* What to work on *
Of the entries below, return only those lines from the line with "The steady loop" to the line with "4. Do the consumers", exactly, both included.

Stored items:

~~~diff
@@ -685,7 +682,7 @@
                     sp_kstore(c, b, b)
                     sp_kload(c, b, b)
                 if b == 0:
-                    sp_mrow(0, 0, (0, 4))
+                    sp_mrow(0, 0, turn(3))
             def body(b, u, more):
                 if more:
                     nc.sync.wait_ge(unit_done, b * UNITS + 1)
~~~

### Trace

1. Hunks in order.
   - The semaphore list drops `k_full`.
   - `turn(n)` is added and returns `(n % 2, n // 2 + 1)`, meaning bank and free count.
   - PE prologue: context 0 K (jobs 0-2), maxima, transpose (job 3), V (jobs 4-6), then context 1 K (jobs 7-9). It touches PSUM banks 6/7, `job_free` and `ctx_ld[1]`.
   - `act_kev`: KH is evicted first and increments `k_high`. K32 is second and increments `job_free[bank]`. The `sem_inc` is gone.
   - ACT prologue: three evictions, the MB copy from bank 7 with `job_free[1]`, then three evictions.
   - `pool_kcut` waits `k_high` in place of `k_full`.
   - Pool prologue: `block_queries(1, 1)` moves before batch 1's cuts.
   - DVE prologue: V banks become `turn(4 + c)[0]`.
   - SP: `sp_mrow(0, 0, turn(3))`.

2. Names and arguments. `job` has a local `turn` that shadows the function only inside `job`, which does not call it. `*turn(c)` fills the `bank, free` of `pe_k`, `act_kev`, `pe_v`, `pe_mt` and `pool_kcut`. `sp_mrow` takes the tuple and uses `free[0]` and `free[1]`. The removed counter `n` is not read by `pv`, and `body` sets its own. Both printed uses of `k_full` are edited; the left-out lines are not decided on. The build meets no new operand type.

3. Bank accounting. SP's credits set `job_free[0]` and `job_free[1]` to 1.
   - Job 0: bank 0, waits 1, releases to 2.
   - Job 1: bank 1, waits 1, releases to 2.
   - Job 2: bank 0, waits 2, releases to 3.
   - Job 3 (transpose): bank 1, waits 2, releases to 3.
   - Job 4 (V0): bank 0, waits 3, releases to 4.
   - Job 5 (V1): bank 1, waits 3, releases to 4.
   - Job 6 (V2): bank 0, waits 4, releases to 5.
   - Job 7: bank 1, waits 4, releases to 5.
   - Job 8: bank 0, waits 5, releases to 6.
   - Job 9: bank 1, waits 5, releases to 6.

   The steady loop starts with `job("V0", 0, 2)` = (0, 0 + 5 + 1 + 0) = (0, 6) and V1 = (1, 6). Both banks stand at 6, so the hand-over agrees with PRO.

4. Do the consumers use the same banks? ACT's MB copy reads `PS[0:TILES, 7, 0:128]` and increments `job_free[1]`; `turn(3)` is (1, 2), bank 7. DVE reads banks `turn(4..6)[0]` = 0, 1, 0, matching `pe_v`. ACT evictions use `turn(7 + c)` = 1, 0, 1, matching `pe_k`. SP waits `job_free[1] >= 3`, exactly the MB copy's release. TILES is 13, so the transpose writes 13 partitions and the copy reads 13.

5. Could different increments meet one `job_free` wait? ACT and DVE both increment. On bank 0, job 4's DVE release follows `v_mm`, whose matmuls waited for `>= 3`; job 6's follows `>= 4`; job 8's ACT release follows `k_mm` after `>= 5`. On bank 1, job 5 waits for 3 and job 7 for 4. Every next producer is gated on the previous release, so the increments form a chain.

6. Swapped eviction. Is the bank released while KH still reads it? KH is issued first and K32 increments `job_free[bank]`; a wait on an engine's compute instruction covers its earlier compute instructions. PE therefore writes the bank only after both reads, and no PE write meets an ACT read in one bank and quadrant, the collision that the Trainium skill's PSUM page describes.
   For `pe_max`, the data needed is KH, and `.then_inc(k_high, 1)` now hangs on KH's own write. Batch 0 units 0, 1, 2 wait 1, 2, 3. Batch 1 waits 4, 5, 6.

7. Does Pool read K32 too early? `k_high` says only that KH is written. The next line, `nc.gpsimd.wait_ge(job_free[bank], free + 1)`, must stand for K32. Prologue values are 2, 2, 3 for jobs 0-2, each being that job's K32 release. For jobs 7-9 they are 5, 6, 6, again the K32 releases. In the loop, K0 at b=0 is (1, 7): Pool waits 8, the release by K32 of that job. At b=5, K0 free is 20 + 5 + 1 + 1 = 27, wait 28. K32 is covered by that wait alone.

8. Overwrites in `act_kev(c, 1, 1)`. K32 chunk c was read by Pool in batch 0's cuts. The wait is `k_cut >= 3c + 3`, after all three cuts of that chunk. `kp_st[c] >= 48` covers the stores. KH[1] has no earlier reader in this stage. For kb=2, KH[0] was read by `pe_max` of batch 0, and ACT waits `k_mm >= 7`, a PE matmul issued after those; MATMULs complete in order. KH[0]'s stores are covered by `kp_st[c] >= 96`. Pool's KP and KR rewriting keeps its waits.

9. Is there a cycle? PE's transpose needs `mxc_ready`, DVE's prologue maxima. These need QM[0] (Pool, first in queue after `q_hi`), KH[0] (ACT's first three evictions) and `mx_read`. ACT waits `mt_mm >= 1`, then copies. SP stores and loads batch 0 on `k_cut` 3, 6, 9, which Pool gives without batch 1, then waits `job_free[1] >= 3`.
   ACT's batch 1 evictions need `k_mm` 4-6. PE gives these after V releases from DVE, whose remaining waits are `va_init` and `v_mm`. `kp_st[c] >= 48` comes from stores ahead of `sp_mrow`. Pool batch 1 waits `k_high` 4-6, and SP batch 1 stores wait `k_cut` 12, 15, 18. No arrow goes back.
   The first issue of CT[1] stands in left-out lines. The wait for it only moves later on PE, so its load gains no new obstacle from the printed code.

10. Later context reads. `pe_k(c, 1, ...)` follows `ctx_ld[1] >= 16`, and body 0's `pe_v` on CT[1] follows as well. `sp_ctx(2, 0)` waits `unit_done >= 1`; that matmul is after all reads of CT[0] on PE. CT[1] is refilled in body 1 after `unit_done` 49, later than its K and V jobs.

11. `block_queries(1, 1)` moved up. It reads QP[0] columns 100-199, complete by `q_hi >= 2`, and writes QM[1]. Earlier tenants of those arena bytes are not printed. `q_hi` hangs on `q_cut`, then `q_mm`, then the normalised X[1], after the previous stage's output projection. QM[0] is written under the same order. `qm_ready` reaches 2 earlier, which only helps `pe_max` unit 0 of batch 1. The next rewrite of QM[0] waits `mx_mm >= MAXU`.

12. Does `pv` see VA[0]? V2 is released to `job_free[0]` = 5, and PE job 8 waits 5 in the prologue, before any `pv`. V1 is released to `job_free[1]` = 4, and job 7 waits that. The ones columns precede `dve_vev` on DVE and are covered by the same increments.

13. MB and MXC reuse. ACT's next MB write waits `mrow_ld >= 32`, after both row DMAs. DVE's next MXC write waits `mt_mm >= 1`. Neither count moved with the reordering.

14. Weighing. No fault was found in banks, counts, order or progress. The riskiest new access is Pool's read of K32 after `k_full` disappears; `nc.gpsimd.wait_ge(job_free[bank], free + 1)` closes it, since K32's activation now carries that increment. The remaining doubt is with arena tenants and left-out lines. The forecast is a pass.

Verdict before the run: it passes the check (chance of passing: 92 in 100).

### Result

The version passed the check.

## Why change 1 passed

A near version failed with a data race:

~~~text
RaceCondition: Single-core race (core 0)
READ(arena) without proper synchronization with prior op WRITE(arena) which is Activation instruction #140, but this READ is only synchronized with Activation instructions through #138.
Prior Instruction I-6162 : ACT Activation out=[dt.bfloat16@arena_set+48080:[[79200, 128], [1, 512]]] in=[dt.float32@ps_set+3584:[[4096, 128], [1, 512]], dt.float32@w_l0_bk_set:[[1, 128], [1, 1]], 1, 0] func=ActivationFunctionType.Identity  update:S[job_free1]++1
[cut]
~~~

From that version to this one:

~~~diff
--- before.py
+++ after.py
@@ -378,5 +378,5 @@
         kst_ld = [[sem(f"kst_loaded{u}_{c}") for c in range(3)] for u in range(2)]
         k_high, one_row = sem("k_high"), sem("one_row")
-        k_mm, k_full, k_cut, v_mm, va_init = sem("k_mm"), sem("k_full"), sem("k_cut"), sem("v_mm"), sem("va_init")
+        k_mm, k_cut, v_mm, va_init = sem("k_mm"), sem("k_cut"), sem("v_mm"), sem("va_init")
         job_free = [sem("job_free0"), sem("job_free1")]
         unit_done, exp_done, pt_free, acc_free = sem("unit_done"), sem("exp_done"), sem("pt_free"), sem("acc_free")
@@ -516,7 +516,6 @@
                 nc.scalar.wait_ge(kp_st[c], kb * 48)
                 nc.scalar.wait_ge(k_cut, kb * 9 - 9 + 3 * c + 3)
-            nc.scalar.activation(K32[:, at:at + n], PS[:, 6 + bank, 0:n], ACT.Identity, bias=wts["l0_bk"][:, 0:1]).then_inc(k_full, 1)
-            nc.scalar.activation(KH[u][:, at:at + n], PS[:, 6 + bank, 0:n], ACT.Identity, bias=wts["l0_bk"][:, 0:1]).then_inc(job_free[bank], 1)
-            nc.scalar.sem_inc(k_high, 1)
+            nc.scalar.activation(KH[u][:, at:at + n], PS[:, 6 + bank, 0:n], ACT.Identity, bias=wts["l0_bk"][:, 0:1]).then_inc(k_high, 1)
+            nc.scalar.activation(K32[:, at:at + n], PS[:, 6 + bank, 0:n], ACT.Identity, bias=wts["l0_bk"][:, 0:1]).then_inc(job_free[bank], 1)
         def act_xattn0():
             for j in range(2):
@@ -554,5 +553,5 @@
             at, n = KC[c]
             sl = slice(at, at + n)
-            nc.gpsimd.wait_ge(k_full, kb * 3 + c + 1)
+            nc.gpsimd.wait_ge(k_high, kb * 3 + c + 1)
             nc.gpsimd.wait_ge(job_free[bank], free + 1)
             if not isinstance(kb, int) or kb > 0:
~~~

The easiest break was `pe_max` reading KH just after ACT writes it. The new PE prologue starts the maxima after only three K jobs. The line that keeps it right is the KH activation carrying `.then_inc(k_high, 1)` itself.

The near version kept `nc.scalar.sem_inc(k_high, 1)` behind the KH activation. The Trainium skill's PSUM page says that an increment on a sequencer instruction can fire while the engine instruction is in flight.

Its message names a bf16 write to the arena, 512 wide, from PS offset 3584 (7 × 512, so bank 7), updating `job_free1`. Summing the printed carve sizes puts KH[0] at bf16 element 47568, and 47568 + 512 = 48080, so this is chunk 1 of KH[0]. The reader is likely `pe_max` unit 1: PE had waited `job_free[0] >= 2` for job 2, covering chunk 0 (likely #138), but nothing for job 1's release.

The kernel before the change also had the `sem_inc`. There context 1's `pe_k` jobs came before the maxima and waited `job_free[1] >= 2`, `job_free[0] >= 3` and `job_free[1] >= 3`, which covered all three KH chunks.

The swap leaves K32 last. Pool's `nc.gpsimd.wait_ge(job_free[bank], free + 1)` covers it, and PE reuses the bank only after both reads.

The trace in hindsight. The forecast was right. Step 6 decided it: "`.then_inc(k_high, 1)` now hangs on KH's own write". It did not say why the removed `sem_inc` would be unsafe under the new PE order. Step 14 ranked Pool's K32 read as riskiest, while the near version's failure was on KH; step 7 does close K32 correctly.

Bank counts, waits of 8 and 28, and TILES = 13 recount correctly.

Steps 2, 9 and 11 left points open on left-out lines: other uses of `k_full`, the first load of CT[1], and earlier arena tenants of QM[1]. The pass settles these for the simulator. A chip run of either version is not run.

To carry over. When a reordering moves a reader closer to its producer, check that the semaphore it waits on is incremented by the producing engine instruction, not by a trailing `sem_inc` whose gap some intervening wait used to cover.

* Solution to the problem *
   The steady loop starts with `job("V0", 0, 2)` = (0, 0 + 5 + 1 + 0) = (0, 6) and V1 = (1, 6). Both banks stand at 6, so the hand-over agrees with PRO.

4. Do the consumers use the same banks? ACT's MB copy reads `PS[0:TILES, 7, 0:128]` and increments `job_free[1]`; `turn(3)` is (1, 2), bank 7. DVE reads banks `turn(4..6)[0]` = 0, 1, 0, matching `pe_v`. ACT evictions use `turn(7 + c)` = 1, 0, 1, matching `pe_k`. SP waits `job_free[1] >= 3`, exactly the MB copy's release. TILES is 13, so the transpose writes 13 partitions and the copy reads 13.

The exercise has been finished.